WORK ORDER: Copy out the entries below exactly as they stand, but only from the line containing "V.tensor_scalar(par_j, par_i, 1, None, op0=OP.bitwise_and)" through the line containing "# ... lines 637 to 640 left out".

Source data:
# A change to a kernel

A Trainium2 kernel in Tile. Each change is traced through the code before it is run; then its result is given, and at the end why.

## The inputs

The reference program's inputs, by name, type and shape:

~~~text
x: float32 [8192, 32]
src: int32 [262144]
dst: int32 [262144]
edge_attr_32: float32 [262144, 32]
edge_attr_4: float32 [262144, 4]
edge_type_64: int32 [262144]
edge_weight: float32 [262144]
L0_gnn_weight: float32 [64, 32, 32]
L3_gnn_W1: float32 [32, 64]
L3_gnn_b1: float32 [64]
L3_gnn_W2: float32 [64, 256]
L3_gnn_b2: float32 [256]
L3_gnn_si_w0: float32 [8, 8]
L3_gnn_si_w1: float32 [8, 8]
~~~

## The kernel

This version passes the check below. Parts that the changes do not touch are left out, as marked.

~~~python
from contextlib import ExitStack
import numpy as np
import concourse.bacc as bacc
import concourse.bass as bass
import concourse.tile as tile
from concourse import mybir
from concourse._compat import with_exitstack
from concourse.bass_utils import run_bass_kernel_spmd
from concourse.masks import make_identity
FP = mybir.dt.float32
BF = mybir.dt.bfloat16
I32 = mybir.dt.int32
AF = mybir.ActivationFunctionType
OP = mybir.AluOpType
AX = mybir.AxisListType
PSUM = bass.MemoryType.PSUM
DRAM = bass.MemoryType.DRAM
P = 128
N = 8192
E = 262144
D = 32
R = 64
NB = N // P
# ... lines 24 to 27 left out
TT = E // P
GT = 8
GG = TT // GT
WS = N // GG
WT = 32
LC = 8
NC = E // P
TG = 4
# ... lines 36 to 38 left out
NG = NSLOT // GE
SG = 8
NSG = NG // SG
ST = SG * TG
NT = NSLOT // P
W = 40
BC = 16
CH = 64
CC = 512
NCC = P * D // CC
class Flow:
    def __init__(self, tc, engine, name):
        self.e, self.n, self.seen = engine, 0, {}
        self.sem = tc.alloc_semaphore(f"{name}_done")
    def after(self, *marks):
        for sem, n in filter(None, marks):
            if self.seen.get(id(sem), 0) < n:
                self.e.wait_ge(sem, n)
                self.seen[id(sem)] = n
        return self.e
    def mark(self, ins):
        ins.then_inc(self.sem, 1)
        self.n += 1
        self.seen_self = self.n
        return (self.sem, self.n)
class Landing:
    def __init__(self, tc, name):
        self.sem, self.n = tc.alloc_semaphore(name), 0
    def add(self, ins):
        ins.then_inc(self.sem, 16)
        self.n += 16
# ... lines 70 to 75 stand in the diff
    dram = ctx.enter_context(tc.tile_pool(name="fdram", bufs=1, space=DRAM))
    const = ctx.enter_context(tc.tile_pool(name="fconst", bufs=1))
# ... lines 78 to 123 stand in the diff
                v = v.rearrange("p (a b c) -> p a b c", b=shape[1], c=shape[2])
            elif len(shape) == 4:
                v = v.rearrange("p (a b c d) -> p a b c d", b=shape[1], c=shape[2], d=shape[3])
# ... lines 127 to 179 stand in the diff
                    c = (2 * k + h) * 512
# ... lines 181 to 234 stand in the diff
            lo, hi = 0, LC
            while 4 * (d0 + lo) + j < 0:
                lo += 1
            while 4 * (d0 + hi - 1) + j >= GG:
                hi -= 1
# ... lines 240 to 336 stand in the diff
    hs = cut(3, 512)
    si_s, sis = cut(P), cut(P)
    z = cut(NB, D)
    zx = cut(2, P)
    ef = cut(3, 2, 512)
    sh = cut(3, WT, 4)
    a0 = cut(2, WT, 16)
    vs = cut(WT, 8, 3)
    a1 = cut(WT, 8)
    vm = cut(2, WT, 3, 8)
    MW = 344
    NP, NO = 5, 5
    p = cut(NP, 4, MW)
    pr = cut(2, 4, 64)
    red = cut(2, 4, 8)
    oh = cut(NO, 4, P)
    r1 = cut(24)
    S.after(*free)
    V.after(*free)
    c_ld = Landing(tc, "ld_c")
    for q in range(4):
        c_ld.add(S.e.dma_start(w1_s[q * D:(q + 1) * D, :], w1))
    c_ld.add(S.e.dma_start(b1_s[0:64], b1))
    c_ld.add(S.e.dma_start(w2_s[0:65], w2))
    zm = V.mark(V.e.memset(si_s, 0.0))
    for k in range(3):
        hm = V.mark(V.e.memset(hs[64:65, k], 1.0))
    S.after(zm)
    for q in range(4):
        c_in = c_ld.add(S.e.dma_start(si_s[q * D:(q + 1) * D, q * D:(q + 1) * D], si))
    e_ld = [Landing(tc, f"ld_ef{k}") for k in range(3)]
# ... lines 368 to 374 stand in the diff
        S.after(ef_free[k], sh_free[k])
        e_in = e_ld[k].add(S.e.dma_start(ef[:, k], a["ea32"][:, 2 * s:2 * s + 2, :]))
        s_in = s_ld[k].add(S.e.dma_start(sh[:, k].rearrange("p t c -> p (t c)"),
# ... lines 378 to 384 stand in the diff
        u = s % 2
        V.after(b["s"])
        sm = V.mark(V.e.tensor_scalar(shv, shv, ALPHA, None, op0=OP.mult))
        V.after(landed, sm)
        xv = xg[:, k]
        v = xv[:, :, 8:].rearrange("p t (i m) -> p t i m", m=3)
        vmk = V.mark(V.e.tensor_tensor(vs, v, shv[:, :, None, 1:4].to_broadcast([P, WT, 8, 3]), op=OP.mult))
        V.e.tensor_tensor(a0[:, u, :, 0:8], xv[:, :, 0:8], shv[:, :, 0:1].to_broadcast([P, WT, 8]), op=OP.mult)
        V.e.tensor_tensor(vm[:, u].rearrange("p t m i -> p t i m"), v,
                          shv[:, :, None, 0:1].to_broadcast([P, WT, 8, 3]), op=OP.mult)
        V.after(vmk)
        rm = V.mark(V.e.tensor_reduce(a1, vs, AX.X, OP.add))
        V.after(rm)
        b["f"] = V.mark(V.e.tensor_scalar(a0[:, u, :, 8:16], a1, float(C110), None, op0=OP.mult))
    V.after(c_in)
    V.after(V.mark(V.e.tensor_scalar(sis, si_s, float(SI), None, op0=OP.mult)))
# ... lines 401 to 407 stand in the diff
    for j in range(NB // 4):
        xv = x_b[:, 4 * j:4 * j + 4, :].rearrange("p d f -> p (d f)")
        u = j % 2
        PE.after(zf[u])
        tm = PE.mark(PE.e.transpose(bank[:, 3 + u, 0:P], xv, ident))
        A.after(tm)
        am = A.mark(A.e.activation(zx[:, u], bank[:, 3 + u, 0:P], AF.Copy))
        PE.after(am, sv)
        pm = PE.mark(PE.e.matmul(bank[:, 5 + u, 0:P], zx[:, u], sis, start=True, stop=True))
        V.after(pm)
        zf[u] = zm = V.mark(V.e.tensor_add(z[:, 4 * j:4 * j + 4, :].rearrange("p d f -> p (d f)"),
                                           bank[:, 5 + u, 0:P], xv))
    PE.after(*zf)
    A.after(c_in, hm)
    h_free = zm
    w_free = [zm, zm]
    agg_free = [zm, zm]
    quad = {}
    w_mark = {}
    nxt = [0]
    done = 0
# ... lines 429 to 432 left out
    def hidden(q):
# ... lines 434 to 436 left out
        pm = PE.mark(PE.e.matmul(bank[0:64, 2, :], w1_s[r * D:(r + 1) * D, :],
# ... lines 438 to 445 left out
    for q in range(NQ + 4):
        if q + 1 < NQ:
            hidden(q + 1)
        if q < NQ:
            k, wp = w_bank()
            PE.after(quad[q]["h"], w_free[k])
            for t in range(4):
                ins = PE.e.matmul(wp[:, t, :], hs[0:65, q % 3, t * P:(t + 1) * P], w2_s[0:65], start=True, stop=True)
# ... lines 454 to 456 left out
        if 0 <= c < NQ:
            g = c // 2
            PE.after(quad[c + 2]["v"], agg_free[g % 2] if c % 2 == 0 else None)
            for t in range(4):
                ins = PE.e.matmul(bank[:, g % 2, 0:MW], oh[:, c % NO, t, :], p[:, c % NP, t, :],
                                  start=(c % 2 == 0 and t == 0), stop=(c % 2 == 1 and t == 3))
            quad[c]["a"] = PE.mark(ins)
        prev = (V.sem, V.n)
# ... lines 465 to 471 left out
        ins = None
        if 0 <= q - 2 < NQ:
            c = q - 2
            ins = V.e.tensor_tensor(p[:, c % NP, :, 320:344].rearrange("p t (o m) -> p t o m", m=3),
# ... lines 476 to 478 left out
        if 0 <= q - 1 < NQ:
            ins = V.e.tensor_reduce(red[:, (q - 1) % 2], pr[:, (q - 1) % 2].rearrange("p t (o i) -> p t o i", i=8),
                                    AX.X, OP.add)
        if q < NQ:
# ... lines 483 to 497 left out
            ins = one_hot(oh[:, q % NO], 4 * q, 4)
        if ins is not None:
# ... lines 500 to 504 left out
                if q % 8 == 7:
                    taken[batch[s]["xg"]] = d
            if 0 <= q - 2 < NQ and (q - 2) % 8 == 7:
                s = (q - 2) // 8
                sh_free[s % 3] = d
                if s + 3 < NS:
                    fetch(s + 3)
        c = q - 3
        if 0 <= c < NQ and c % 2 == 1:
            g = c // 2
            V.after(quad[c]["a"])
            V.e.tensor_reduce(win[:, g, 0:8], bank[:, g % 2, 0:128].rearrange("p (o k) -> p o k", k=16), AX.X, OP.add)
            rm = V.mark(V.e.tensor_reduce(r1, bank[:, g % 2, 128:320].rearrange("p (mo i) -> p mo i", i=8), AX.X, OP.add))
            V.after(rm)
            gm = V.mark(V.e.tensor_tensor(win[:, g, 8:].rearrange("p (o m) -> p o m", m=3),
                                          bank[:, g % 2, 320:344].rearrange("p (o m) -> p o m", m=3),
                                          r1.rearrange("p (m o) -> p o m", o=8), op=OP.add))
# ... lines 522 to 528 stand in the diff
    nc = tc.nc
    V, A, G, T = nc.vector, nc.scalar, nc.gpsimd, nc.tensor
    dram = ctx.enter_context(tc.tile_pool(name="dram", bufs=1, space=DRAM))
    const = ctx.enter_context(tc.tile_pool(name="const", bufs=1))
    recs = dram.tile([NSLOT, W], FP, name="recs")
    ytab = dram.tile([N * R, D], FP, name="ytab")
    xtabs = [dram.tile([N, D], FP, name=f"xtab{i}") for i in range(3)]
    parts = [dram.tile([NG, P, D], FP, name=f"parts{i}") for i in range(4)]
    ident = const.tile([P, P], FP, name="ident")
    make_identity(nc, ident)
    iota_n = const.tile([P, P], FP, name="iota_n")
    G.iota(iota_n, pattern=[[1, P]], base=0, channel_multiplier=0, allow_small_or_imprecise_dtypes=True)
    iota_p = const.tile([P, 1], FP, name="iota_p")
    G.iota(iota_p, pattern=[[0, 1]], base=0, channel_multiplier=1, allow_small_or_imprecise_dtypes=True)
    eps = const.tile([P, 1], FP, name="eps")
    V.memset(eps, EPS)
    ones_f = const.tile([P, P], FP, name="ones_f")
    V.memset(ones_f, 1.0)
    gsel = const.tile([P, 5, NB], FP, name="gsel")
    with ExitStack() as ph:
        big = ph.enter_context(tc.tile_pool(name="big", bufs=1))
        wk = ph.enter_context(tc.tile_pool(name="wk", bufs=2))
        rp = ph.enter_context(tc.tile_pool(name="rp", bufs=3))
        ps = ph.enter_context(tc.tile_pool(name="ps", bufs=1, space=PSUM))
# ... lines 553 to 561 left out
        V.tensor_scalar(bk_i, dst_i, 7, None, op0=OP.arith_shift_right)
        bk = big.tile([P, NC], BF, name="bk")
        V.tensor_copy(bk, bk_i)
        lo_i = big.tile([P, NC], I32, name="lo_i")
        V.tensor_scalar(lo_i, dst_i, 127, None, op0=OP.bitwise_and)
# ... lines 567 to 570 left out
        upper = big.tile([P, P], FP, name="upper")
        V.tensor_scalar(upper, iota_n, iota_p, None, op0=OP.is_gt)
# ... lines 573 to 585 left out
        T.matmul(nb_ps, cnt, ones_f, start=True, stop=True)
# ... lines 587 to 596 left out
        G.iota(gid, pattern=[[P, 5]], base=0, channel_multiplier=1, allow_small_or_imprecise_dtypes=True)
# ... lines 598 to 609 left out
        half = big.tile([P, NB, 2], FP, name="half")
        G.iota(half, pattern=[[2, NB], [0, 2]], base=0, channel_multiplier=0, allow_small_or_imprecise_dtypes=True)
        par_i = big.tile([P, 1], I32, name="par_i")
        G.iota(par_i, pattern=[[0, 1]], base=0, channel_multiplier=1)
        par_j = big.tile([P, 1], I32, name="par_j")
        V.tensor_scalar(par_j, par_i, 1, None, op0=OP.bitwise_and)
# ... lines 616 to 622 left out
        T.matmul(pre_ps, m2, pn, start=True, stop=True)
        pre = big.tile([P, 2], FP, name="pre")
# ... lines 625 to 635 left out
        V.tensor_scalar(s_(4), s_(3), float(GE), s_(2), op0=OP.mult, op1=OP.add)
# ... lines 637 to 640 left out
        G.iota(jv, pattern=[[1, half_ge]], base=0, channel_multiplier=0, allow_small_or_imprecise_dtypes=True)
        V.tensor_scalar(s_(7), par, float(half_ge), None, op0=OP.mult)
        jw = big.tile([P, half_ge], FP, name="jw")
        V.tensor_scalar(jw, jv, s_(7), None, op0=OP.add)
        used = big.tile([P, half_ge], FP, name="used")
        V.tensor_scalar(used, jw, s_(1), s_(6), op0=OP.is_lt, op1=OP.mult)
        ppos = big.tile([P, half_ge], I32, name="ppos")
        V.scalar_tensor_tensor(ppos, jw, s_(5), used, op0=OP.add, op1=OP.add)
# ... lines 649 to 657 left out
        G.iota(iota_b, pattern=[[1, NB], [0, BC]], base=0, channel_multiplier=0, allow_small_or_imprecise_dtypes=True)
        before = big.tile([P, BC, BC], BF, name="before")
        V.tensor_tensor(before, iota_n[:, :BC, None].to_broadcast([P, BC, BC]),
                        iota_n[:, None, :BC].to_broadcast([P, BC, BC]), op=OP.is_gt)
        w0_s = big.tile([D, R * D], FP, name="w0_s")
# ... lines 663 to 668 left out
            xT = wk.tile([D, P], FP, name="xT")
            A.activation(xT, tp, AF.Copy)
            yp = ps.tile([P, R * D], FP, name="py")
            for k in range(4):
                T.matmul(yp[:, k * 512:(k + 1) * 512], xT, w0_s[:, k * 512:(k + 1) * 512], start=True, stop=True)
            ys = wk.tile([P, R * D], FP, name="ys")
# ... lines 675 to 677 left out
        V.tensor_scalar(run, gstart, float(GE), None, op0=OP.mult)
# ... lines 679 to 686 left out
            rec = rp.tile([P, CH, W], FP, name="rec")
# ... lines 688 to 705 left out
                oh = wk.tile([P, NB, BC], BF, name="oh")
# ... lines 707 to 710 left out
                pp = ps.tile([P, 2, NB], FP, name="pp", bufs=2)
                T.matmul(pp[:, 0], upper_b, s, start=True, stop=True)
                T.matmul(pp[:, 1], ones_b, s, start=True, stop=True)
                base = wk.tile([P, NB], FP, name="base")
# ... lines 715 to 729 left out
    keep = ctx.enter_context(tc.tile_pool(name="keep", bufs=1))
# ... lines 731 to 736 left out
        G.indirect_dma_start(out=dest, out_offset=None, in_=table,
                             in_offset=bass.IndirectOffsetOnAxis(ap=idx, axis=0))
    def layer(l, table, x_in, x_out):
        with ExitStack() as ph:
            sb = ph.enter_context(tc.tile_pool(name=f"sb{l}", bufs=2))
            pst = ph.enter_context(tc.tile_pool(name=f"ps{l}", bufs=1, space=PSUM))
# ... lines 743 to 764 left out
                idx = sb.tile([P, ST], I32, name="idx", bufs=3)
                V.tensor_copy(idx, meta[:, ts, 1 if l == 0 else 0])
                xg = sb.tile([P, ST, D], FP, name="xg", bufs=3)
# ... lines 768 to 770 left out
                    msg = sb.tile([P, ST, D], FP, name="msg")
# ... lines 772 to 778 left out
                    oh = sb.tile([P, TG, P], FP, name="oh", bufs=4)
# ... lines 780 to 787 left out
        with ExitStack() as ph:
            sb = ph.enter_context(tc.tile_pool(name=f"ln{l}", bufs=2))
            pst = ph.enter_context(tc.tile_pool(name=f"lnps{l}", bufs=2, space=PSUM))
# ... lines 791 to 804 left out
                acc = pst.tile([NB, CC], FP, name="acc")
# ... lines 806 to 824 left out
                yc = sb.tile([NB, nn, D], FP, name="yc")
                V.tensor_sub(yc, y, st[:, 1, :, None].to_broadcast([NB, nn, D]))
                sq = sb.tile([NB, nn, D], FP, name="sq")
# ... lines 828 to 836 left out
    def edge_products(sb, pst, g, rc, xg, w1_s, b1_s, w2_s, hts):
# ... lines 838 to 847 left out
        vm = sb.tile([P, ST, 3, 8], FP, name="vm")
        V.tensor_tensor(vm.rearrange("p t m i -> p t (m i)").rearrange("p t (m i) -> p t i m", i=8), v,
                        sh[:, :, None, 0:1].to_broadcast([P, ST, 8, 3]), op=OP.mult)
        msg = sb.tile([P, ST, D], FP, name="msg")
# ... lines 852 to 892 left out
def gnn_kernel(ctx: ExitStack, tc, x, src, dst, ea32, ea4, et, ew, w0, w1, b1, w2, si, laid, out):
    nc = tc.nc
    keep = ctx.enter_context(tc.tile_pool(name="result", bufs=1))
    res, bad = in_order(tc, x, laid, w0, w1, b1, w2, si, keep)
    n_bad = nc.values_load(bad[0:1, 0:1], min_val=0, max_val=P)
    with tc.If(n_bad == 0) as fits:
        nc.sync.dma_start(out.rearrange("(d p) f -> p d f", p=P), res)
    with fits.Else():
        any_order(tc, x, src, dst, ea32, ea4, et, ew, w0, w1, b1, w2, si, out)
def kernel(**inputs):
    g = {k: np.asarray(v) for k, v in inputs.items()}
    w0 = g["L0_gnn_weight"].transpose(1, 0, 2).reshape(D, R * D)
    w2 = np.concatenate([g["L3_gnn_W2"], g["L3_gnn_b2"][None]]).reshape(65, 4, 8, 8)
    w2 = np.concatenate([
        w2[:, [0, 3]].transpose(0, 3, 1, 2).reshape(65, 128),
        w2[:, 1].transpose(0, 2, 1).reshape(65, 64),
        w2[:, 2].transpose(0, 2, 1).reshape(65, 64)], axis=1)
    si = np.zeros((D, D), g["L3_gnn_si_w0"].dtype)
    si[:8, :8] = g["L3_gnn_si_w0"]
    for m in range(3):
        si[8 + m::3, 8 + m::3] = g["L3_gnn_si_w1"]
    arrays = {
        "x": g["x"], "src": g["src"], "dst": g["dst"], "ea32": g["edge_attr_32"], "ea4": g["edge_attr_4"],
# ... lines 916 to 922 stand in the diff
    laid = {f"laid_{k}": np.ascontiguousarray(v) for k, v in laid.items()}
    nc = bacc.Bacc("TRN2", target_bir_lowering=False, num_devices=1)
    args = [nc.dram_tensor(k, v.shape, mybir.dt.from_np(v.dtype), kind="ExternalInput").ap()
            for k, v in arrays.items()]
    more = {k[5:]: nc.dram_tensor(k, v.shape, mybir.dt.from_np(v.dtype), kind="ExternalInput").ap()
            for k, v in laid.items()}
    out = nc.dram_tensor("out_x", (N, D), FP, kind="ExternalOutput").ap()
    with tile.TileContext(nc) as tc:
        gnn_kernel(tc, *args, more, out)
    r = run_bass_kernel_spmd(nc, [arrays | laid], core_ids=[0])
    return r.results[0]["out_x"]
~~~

EXERCISE SOLUTION:
        V.tensor_scalar(par_j, par_i, 1, None, op0=OP.bitwise_and)
# ... lines 616 to 622 left out
        T.matmul(pre_ps, m2, pn, start=True, stop=True)
        pre = big.tile([P, 2], FP, name="pre")
# ... lines 625 to 635 left out
        V.tensor_scalar(s_(4), s_(3), float(GE), s_(2), op0=OP.mult, op1=OP.add)
# ... lines 637 to 640 left out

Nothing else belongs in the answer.